After removal of the end pieces (e.g., 50) and/or cutting of preform rod 51 
to the required length, the preform rod typically is inserted into an 
overclad tube 60 in conventional fashion, or is overclad by any other 
appropriate technique. The radial dimensions of the overclad are selected 
to yield, after drawing of fiber from the thus produced preform 70, fiber 
71 having the desired core diameter and cladding/core ratio. 
EXAMPLES 
A quantity of NHS glass of molar composition 65% SiO.sub.2 -25% Al.sub.2 
O.sub.3 -9.6La.sub.2 O.sub.3 -0.4Er.sub.2 O.sub.3 was prepared in 
conventional fashion by melting of appropriate quantities of the starting 
oxides in a crucible. This composition is a member of the class of 
compositions disclosed in the concurrently filed co-assigned patent 
application by A. J. Bruce et al., entitled "Optical Device and Process of 
Making the Device". The central portion of a 19.times.25 mm diameter 
silica starting tube was partially collapsed to 15.5 mm outer diameter, 
leaving a bore of 0.7 mm diameter. The partial collapse was carried out in 
standard fashion on a glass blower's lathe. The thus produced intermediate 
tube was removed from the lathe, and about 0.5 g of the prepared NHS glass 
was placed into one of the neck regions of the tube and heated to about 
1300.degree. C. 
The intermediate tube was remounted on the lathe, and a conventional vacuum 
pump was connected to the other neck region of the intermediate tube. Next 
the tube was heated such that the reduced-diameter central part of the 
tube and the one neck region were at about 1400.degree. C. The other neck 
region was then evacuated such that a pressure differential existed in the 
tube, and the "molten" non-high-silica glass was drawn into the bore of 
the reduced diameter section to a length of about 12 cm. Next, while 
maintaining the unstretched central portion of the resulting body at about 
800.degree. C. to prevent cracking, the central portion was stretched in 
conventional fashion to 4.5 mm outside diameter, resulting in a core 
diameter of 0.23 mm. Cracking was observed for core diameters greater than 
about 0.3 mm, but it may be possible to find conditions which permit 
larger core sizes. After completion of stretching the end portions of the 
body were removed such that a core rod of substantially uniform diameter 
resulted. This core rod was then overclad with SiO.sub.2 in conventional 
fashion to yield a 14 mm outer diameter preform, and optical fiber was 
drawn from the preform in conventional manner. The core/cladding index 
difference of the fiber was about 4.2%, and the core diameter was about 
2.1 .mu.m. 
A 23 cm length of the fiber was configured as an optical amplifier in known 
manner. When pumped with 250 mW of 980 nm light from a Ti:sapphire laser, 
the amplifier provided 23 dB gain at 1533 nm. This is, to the best of our 
knowledge, the highest gain per unit fiber length reported to date. 
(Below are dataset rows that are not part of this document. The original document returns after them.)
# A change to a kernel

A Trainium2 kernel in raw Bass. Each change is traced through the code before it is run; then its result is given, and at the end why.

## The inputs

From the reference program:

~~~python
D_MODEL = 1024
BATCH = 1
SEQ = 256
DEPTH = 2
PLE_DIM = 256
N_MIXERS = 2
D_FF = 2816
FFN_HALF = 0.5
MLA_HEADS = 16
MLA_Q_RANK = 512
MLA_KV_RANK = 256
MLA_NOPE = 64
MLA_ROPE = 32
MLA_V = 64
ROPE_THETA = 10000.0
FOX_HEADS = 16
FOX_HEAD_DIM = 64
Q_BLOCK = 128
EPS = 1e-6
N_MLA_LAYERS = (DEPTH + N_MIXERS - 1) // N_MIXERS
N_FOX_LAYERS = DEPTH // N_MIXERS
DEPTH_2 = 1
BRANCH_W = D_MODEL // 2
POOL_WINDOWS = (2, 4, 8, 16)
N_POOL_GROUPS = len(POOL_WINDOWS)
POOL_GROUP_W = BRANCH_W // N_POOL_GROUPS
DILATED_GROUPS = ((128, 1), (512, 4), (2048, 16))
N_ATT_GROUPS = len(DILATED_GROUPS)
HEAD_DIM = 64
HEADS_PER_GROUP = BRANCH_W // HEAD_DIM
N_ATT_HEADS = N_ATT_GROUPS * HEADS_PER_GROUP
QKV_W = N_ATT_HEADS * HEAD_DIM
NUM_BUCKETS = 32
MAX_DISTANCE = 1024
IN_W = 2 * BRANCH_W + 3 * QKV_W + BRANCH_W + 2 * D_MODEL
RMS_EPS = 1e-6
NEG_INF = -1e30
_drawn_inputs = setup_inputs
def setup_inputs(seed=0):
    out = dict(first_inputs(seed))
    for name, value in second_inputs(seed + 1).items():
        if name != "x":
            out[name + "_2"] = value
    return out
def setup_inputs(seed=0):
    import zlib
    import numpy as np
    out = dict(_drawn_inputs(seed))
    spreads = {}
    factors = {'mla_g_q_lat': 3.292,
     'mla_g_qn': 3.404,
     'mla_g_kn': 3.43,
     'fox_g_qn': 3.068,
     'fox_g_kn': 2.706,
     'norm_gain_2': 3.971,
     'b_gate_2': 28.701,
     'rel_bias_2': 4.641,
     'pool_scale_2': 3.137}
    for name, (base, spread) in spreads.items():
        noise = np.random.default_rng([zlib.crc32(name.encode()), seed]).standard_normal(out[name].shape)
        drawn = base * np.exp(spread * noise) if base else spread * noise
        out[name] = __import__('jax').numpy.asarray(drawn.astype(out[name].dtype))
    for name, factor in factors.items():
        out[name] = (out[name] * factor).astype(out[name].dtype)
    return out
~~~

By a method substantially as described, an optical fiber having an 
alkalisilicate core (K.sub.2 O-4SiO.sub.2 -0.05Er.sub.2 O.sub.3 
-0.1GeO.sub.2) and silica cladding was produced, as was a preform having a 
chalcogenide glass core and an aluminosilicate cladding. 
As is known, the addition of one or more alkalis to a glass (e.g., to a 
glass with high rare earth content) can result in reduced viscosity. For 
this reason it may at times be advantageous to add an alkali (or alkalis) 
to a core glass, since the resulting reduced viscosity can facilitate 
drawing the molten core glass into the bore of the intermediate tube.